And why this is crucial to the success of your application.

If you are a job seeker reading this – congratulations! The job market is in your hands, and it has never been easier for qualified candidates like you to land a job. The question is, are you landing jobs that you like?   

The real challenge for you now is knowing by what metrics to compare small companies. For a long time, the most obvious variables of comparison were prestige of brand and compensation package. But the ground has shifted, and now a third big player has entered the ring – employer branding.   
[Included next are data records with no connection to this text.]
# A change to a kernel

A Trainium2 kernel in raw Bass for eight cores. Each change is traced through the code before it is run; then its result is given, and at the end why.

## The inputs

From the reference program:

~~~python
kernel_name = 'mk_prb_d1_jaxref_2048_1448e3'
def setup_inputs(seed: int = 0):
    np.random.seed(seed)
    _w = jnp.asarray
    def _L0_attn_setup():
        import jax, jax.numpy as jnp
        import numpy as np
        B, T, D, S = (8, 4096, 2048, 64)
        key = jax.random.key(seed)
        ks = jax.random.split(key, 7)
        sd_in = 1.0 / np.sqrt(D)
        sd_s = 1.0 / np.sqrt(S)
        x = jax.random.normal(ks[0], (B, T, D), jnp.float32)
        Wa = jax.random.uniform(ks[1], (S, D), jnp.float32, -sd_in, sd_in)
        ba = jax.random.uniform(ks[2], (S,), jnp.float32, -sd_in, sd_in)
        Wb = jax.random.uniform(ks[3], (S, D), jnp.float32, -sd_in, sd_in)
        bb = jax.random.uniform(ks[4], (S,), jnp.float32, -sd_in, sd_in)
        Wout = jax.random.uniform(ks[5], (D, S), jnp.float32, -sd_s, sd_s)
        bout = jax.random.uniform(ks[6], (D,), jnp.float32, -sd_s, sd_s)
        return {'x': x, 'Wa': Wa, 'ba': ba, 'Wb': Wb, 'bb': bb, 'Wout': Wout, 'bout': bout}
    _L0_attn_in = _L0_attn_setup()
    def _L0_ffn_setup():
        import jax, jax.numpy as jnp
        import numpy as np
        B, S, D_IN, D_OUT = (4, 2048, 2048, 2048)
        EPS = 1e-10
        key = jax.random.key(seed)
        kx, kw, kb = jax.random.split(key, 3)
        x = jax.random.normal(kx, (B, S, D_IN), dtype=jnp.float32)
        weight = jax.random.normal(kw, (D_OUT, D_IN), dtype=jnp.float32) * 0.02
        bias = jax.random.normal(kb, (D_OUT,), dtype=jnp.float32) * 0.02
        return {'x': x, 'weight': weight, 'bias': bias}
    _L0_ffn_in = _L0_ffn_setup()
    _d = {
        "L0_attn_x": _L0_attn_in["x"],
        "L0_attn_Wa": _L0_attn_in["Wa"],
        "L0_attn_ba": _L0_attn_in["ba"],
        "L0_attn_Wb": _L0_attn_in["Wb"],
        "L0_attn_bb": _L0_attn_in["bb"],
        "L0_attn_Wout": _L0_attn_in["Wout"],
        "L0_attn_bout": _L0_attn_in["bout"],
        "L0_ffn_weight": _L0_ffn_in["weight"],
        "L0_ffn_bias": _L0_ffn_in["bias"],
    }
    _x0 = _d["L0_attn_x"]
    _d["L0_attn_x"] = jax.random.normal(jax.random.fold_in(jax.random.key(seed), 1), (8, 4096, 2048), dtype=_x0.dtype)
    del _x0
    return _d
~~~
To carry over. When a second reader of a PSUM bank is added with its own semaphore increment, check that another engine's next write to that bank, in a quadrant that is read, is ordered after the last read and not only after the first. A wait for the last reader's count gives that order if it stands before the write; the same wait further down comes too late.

A company’s employer brand is as important, if not more so, than the generous pay and benefits of an organization. And let’s be honest. If you’re looking into startups and scaleups, those two measurements of value might be out the window. The startup or scaleup you’re eyeing might not offer competitive salaries, and they may have virtually no product recognition.  

But what every company does (or at least should) have is an employer brand – the values, mission and goals that act as their compass.   

The key for you as a potential employee is to identify companies whose employer brands and values are genuine. Sometimes, this can be a difficult task! Businesses are generally very good at marketing, which can bleed over into how they portray their job openings and brand.  

You’re not just applying for a job — you’re applying for a career. Let’s make sure you land the right one. Here’s what to look for.  

 Where to Look

Company Website

When you go to a company’s website, specifically their careers page, you want to know what the company stands for. Or, in other words, what’s the startup’s mission? This should be obvious to you after visiting their website.  

Red Flag 🚩🚩  

If it isn’t obvious through their careers site, job posting, and they can’t speak clearly to it during an interview.  

This could be a result of a few different challenges, but it will make it more difficult for you to gauge if working for them lines up with your values. Look out for poorly defined company missions.  

Content

Their company culture should seep through their content — even virtually! If you’re struggling to get a sense of the employer brand through their website, head to their social media channels. Look for videos, images, events, news publications, or other demonstrations of what their culture is like in real life. This is what candidates want to know and it should be showcased! 

Red Flag 🚩🚩 

Their social channels don’t showcase their team, or company culture in any way. Once again, this could be a result of a few different challenges, and it doesn’t mean they don’t have a strong employer brand or a positive culture, but if they are struggling to convey it to you, it’s definitely something to dig deeper into when you’re interviewing.  

Current Employees

Another crucial thing to do when considering a job is to look at the startup’s current employees. A company’s employees are the employer brand. Start to engage with the employees online, or ask to speak with your potential teammates during the interview process to have a better understanding of the team dynamic and the people you’ll be working with. 

Red Flag 🚩🚩  

If none of their current, or even previous, employees can tell you about what it’s like to work there… It’s a good sign you don’t want to either.  

Company Reviews

Finally, read the reviews. Every employee will have a different experience, and you can’t please everyone, especially if there’s a mismatch between the company culture and the successful candidate.  

Red Flag 🚩🚩  

If there’s a disproportionate number of negative reviews, it may mean you should think hard before saying yes to the job offer. Do your research and ask the hiring manager to address any concerns you have. Turnover can suggest a few things – not all negative – but it is best to have the full picture when you’re considering an offer. 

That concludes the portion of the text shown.